DIPHTHERIA AND TETANUS TOXOIDS ADSORBED (DT Adsorbed)
Connaught
Vaccine
Indications: For the primary immunization of infants, at or above the age of 2 months, and of preschool children against diphtheria and tetanus in whom simultaneous immunization against pertussis is not indicated.
Contraindications: Infants or children with fever, or other evidence of acute illness.
Elective immunization of individuals over 6 months of age should be deferred during an outbreak of poliomyelitis.
The vaccine should not be administered to older children (after 6 years of age) nor to adults because of the danger of reactions to diphtheria toxoid.
Warnings: Individuals receiving corticosteroids or other immunosuppressive drugs may not develop an optimum immunologic response.
Precautions: The possibility of allergic reactions in individuals sensitive to the components of the product should be borne in mind.
Epinephrine HCl solution 1:1 000 should be available for immediate use in case an anaphylactic or acute hypersensitivity reaction occurs.
Frequent booster doses of tetanus toxoid in the presence of adequate or excessive serum levels of tetanus antitoxin have been associated with increased incidence and severity of reactions and should be avoided. If hypersensitivity to the diphtheria component is suspected, tetanus toxoid should be used for reinforcing doses.
A separate sterile syringe and needle or a sterile disposable unit should be used for each individual patient to prevent the transmission of hepatitis or other infectious agents.
Adverse Effects: Mild local reactions consisting of pain, erythema, tenderness and induration at the injection site are common, and may be associated with systemic reactions including mild to moderate transient fever and irritability.
Persistent nodules at the site of injection have occurred following the use of an adsorbed product, but this complication is unusual.
Dosage: For primary immunization of infants, it is recommended that 3 i.m. injections of 0.5 mL be administered at 2, 4 and 6 months of age, followed by a fourth dose (0.5 mL) 1 year after the third dose, or at 18 months of age.
Although it is recommended that immunization be started at 2 to 6 months of age, if for any reason it is delayed, a similar schedule (3 doses with an interval of 2 months between doses, followed by a fourth dose 1 year after the third dose), may be used throughout the preschool period.
A reinforcing injection of 0.5 mL i.m. should be administered between 4 and 6 years of age (i.e., at the time of school entry).

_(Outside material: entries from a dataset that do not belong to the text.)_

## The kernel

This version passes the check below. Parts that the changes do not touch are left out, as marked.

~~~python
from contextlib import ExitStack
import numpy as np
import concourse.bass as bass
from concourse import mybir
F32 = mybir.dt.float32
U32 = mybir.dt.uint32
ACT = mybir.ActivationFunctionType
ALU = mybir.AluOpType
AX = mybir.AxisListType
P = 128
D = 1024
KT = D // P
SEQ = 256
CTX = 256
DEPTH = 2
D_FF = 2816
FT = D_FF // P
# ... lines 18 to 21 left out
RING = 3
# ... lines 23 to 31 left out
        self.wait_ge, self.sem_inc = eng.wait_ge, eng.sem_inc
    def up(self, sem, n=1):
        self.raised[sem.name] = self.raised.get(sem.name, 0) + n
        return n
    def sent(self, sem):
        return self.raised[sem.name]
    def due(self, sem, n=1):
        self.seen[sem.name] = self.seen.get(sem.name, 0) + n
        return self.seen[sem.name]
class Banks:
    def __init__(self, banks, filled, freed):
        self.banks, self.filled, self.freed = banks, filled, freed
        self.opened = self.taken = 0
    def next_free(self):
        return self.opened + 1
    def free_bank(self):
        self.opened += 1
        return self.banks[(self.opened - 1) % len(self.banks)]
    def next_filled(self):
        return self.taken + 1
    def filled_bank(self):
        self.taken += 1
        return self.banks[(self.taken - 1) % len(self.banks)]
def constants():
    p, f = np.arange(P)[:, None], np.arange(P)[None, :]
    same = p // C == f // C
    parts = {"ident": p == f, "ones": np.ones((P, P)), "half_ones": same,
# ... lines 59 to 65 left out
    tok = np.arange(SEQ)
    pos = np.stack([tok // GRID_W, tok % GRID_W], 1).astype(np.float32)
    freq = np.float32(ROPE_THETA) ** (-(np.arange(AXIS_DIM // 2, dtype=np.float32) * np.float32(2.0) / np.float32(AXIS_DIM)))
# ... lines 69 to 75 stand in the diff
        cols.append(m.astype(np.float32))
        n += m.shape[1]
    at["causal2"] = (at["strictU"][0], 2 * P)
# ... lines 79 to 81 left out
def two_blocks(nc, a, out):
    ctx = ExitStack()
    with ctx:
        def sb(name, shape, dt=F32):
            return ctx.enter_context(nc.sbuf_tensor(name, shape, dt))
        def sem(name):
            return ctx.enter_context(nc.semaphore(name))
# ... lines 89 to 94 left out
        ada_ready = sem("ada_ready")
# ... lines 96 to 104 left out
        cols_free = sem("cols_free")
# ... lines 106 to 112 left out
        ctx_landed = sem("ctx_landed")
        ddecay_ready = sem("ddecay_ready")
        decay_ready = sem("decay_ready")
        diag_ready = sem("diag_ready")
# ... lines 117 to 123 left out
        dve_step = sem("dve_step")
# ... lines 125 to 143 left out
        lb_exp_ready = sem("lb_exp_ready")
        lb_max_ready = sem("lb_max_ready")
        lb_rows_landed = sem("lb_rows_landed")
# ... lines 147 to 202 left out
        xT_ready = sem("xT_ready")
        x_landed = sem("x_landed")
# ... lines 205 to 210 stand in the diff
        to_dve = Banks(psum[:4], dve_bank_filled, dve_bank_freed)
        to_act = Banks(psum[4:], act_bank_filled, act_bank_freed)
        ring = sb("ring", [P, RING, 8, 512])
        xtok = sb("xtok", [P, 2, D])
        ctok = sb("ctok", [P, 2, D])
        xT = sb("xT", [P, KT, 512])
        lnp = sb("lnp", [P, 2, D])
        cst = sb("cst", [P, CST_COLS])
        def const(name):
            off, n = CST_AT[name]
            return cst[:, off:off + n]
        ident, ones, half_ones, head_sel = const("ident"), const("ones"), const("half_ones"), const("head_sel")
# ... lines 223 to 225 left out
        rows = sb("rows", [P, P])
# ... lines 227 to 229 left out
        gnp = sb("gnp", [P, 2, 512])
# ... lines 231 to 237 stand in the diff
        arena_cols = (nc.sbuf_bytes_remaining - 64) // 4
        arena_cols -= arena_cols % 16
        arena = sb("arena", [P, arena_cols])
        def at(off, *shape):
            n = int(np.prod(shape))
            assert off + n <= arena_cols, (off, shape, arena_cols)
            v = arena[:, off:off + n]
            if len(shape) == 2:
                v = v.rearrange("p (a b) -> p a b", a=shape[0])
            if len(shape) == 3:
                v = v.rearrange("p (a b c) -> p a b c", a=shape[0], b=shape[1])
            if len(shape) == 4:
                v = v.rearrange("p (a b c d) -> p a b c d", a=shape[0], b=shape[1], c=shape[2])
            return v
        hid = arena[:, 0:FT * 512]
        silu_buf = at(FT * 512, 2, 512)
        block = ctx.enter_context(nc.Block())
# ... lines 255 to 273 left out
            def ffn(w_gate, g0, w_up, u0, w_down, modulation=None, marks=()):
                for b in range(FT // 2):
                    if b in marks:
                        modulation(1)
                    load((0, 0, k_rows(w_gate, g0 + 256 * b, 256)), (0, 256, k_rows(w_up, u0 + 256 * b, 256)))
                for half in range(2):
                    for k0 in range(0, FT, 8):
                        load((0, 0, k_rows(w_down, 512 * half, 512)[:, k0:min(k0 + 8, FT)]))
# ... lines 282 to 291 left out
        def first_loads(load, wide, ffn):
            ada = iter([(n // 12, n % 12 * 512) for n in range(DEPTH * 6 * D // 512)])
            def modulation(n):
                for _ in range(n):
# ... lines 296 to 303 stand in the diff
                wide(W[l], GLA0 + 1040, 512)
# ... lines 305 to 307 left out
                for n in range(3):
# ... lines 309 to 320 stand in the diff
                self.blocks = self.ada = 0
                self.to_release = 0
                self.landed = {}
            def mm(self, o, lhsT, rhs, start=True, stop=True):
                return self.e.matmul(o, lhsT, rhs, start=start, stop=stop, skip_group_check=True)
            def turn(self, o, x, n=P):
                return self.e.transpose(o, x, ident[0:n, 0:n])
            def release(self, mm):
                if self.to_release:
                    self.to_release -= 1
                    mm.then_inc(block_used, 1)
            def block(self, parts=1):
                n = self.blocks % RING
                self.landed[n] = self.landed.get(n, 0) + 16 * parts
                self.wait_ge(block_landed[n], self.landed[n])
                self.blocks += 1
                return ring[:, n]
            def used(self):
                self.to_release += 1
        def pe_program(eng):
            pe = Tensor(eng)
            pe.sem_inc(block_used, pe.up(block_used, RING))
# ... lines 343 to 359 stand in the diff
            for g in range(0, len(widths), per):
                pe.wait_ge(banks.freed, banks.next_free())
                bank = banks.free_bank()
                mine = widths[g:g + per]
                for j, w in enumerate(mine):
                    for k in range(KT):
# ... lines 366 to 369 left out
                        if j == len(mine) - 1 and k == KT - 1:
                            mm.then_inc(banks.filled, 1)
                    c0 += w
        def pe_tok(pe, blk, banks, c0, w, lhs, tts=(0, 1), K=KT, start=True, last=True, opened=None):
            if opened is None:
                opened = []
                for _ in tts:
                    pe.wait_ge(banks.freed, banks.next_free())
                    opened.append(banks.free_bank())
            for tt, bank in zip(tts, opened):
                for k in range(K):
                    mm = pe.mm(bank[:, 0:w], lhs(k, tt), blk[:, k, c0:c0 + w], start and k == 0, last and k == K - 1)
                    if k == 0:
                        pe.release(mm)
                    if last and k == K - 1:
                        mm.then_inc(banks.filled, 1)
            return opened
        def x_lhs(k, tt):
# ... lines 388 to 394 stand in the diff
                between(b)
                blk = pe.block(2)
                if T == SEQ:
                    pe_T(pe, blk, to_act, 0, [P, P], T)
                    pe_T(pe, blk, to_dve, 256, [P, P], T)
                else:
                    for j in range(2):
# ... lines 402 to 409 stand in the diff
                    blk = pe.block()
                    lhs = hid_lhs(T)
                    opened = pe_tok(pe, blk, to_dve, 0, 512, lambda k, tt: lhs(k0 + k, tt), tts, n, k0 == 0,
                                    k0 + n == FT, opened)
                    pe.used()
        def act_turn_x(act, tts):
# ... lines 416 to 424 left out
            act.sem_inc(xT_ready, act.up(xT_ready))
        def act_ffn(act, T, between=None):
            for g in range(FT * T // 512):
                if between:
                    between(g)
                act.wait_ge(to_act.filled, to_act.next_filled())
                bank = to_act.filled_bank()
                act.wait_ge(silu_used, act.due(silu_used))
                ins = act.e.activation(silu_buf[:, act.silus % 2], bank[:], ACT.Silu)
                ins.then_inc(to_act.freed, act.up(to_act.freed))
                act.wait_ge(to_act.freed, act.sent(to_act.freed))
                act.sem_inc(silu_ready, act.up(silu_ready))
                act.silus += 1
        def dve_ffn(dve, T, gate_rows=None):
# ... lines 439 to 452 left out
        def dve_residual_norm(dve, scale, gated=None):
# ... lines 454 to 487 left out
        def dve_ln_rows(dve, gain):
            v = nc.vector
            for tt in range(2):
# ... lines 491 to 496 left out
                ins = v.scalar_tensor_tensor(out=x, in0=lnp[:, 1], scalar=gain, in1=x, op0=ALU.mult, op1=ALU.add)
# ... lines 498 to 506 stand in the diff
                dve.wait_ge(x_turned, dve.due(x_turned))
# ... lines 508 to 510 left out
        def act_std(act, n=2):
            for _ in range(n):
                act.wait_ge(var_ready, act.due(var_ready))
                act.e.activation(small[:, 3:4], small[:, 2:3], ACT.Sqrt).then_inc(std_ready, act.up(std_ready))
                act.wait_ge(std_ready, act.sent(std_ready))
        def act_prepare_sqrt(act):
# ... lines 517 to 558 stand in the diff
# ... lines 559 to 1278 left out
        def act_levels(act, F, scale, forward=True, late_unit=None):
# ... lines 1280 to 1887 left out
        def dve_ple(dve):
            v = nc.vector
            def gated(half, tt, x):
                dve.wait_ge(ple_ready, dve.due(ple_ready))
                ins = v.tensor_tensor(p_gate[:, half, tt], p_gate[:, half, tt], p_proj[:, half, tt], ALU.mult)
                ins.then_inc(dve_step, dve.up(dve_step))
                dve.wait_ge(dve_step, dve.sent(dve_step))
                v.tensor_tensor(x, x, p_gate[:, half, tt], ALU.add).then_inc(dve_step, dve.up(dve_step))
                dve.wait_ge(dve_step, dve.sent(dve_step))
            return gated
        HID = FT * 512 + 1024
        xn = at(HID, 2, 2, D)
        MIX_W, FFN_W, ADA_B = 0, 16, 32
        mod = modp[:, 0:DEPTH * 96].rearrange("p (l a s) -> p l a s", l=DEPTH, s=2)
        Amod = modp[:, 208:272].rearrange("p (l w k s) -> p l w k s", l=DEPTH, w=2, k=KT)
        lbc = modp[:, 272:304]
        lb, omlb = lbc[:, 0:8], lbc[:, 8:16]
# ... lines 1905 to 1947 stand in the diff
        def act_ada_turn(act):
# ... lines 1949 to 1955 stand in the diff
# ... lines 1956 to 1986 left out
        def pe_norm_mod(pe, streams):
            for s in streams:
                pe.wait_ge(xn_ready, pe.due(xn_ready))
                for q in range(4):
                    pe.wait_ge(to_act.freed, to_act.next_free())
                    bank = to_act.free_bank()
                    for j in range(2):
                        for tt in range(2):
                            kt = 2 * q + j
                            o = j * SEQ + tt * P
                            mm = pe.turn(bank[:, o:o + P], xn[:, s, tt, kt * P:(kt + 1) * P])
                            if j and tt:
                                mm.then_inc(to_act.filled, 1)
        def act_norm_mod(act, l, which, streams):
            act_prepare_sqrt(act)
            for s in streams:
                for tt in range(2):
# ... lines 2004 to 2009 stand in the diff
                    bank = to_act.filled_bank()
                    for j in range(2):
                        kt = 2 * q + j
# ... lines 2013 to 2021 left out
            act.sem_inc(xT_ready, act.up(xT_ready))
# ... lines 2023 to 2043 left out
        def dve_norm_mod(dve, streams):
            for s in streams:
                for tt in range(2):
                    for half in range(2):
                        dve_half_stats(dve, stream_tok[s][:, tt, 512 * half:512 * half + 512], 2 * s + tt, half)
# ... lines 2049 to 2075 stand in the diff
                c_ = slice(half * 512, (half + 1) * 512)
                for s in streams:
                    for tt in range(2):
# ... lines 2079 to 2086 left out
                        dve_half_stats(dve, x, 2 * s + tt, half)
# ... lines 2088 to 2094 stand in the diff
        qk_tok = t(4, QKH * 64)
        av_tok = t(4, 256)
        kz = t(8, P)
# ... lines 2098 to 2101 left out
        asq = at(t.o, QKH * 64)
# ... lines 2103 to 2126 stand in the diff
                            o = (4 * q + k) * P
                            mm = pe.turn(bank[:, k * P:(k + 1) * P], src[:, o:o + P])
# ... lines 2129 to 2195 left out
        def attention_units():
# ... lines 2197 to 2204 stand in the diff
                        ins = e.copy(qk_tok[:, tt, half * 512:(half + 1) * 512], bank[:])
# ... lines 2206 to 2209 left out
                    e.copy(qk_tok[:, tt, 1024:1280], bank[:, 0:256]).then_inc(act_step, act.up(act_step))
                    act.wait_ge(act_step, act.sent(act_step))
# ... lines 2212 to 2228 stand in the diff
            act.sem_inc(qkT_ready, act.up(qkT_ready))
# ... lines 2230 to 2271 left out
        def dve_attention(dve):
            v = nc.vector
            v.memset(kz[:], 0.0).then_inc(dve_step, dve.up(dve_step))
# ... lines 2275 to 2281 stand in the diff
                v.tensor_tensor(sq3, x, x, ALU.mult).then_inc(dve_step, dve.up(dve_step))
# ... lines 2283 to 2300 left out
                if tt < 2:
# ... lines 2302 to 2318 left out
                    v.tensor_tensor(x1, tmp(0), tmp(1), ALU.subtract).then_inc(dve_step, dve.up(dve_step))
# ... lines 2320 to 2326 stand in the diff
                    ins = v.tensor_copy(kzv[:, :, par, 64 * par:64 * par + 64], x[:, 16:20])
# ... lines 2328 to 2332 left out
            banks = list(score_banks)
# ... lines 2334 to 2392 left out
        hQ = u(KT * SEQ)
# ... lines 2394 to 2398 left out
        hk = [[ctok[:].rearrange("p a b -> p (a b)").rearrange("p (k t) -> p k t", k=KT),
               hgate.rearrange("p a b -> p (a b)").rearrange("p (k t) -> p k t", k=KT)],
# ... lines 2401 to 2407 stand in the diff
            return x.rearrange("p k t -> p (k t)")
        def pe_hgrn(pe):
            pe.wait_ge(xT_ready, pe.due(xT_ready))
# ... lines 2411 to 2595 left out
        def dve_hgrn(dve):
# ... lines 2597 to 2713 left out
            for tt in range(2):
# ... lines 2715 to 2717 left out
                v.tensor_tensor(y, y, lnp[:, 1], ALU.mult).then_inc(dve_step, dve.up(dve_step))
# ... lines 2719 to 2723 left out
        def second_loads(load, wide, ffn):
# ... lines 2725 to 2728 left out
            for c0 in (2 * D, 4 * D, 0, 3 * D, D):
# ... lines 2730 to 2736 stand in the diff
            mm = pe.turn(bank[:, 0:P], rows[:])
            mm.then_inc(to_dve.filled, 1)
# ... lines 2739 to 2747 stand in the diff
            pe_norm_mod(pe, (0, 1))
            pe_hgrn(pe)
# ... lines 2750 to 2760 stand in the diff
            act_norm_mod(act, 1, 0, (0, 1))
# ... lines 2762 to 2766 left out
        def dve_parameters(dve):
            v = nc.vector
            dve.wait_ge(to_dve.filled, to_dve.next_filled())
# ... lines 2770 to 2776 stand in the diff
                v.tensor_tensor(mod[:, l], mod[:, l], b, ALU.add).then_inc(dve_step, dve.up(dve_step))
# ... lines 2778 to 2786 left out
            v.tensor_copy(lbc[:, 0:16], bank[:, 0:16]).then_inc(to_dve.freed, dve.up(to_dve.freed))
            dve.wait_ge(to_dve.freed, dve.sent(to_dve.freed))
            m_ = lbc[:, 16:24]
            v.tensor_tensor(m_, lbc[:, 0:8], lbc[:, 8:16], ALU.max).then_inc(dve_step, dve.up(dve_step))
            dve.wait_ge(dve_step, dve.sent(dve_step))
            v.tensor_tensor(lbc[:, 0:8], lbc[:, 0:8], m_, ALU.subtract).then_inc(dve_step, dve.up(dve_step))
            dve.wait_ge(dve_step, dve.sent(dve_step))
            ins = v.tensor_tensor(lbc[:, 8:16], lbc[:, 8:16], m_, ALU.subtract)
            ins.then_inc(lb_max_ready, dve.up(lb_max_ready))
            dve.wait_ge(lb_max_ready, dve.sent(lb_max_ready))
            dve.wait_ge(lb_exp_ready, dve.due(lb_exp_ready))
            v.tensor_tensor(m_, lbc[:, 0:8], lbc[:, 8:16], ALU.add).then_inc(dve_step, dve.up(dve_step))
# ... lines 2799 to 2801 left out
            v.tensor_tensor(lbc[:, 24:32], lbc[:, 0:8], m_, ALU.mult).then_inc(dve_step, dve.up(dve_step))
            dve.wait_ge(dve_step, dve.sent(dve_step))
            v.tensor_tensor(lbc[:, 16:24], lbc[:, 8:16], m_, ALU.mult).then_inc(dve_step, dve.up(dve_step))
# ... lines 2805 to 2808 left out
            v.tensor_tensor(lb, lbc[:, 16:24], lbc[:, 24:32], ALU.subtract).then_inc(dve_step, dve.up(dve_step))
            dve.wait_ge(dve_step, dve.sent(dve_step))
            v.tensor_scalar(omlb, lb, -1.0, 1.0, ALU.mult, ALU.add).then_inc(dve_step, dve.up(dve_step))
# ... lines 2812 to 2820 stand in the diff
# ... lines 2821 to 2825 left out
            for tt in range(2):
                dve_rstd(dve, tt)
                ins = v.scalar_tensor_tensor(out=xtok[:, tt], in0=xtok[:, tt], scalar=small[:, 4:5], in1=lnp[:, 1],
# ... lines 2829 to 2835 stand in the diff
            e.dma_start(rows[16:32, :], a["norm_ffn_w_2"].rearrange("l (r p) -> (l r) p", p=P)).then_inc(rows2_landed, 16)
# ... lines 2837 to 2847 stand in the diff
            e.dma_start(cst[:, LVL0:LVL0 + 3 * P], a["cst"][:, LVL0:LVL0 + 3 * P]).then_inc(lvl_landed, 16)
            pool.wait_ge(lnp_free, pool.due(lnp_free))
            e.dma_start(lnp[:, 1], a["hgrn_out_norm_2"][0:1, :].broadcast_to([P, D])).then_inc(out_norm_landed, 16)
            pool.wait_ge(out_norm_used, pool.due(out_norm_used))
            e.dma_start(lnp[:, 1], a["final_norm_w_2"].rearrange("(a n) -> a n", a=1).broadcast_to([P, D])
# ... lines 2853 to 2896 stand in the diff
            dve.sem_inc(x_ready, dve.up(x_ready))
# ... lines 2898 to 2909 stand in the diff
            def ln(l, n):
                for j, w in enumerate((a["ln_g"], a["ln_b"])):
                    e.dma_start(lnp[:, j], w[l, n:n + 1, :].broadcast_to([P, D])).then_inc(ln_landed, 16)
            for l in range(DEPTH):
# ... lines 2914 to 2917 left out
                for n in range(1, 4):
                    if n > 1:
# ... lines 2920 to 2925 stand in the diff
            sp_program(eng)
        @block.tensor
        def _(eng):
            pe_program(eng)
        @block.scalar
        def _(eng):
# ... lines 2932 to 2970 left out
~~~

This booster is not necessary if the fourth primary immunizing dose has been administered after the fourth birthday.
Supplied: Each 0.5 mL dose contains: diphtheria toxoid (25 Lf.) tetanus toxoid (5 Lf.) and aluminum phosphate 1.5 mg. Thimerosal 0.01% is added as a preservative. Rubber stoppered vials of 5.0 mL and glass ampuls of 0.5 mL (1 dose). Store at 2 to 8°C. Do not freeze. Product exposed to freezing should not be used.